> [What needs to be done]:
Beneath this line are the data; copy exactly the part of them that opens with the line containing "instruction | 251.6 |" and closes with the line containing "busy | 141.3 |", and only that part.

> [Data to examine]:
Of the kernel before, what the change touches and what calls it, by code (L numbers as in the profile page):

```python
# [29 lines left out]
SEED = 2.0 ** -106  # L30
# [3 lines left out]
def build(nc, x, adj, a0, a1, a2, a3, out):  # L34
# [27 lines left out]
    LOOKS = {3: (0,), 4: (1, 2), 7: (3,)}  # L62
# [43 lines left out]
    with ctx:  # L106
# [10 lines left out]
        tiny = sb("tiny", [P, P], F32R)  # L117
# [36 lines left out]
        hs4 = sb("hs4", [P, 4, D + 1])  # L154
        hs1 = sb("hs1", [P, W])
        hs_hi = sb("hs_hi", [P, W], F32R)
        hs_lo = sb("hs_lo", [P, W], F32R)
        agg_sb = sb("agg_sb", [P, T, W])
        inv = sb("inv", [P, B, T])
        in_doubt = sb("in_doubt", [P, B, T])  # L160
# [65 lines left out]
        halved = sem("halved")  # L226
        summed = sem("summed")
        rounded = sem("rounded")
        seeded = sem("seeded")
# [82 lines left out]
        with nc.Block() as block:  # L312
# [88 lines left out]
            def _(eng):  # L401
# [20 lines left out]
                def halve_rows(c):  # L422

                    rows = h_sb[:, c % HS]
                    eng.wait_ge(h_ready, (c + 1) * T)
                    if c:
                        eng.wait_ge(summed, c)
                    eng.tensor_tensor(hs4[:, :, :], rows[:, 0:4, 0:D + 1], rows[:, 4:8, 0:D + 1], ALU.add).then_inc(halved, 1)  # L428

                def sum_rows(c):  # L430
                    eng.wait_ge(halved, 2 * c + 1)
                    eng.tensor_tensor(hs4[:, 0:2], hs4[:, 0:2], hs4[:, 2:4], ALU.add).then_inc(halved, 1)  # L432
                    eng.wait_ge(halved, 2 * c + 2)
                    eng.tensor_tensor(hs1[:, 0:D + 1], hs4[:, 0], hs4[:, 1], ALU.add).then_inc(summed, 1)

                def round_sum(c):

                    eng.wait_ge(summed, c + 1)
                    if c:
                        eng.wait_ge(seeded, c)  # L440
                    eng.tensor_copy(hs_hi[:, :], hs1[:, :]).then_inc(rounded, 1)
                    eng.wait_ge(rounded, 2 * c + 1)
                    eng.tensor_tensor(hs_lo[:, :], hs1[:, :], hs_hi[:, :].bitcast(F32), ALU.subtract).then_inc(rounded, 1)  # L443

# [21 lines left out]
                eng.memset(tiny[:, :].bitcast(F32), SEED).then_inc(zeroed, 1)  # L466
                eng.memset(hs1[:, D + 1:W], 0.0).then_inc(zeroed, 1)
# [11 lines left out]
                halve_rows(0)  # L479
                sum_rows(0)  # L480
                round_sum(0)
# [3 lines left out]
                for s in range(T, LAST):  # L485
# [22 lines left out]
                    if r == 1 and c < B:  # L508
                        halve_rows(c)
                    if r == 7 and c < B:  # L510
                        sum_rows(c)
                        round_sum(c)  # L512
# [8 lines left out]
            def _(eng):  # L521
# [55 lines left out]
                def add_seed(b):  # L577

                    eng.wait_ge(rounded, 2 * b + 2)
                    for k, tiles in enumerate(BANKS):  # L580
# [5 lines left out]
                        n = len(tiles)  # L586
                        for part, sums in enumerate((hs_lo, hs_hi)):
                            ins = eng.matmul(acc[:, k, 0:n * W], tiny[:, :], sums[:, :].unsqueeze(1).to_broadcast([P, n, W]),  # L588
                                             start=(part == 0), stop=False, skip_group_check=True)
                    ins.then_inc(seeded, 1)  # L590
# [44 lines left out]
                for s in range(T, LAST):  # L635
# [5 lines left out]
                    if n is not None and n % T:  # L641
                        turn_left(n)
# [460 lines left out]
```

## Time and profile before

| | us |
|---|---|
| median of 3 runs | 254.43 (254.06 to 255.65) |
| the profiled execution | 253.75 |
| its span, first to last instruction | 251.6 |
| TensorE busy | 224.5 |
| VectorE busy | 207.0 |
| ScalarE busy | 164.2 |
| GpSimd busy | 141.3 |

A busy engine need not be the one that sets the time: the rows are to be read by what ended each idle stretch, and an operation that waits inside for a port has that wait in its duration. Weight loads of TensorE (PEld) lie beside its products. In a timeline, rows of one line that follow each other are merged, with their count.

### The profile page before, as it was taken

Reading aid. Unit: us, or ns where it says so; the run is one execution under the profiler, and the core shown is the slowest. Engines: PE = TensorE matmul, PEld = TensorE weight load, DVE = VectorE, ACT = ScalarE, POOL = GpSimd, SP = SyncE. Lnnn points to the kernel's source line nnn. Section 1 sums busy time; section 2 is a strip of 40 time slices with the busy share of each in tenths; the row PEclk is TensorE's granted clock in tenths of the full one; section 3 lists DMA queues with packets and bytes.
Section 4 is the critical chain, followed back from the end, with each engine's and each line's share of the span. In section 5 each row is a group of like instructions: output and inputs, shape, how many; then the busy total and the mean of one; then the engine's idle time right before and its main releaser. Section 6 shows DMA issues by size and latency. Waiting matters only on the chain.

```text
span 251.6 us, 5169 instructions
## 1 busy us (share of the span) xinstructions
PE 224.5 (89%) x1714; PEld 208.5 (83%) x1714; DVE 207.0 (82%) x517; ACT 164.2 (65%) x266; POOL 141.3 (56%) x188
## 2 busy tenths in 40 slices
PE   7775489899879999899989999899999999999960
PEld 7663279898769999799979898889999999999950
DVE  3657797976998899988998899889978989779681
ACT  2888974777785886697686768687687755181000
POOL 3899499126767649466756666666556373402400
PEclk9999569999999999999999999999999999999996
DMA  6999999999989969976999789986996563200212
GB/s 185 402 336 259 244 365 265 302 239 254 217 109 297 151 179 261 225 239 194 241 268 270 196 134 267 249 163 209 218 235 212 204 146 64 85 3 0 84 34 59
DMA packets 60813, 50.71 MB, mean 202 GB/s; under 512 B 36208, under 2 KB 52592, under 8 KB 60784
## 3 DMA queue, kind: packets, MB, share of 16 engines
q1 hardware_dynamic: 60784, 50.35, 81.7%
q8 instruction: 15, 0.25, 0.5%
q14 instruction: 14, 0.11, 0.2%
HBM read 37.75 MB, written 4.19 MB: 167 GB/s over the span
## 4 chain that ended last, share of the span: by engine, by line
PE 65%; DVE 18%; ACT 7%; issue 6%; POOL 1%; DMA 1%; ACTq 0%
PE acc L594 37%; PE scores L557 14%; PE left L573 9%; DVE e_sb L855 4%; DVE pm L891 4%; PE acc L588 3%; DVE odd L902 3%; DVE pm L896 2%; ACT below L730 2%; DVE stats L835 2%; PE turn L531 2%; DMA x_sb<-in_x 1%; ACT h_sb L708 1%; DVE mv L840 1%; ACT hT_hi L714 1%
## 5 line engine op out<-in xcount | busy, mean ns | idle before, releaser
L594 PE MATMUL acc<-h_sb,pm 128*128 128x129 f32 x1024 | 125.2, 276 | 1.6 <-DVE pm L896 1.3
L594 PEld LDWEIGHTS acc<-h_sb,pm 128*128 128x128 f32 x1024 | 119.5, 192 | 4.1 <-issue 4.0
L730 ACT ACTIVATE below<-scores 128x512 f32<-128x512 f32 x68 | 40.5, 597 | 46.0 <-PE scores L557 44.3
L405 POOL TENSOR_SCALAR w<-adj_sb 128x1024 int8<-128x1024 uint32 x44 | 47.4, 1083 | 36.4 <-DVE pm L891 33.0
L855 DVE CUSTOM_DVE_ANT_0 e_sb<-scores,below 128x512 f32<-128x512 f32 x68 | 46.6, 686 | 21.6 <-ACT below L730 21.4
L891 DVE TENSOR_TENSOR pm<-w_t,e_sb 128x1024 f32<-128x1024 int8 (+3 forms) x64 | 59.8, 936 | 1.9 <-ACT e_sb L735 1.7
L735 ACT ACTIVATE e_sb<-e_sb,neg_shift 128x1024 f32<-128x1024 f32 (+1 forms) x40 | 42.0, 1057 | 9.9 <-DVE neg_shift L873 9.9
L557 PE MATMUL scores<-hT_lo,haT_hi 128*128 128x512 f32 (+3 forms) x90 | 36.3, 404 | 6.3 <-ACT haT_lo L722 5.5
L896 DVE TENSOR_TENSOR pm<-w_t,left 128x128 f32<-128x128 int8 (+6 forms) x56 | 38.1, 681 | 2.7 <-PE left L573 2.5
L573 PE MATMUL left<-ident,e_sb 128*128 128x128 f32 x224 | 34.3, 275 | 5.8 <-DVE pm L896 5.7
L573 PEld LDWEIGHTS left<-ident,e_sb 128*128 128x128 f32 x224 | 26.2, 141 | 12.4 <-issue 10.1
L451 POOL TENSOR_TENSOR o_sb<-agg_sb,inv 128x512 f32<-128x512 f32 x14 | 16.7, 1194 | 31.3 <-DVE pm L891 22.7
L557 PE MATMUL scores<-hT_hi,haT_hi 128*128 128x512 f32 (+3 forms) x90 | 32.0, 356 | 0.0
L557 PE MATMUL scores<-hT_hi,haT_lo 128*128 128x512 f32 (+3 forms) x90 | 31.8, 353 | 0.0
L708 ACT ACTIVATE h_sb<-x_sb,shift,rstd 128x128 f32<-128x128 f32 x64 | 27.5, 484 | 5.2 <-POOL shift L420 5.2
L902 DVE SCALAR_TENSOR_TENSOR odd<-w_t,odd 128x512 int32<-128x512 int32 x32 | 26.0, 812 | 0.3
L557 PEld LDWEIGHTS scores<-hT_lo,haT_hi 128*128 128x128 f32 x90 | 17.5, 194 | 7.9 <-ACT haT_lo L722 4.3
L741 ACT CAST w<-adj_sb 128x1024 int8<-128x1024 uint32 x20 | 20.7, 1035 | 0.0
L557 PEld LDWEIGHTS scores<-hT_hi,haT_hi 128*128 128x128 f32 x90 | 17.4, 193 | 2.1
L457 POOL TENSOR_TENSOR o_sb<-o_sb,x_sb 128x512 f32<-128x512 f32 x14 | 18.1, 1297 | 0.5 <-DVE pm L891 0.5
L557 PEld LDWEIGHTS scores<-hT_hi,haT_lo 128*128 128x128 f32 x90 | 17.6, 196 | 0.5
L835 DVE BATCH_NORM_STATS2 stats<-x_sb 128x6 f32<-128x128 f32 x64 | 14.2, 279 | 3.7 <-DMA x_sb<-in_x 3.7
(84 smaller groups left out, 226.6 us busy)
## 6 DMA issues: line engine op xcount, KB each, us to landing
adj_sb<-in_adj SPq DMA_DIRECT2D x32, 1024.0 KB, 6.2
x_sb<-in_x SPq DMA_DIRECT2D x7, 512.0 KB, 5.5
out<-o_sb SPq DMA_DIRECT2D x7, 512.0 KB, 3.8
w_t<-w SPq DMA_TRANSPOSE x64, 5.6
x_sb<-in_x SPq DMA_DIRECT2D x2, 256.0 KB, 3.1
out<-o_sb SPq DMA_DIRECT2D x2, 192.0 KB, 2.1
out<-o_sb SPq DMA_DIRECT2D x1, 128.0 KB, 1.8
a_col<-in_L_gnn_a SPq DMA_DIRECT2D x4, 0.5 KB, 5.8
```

> [The answer]:
| its span, first to last instruction | 251.6 |
| TensorE busy | 224.5 |
| VectorE busy | 207.0 |
| ScalarE busy | 164.2 |
| GpSimd busy | 141.3 |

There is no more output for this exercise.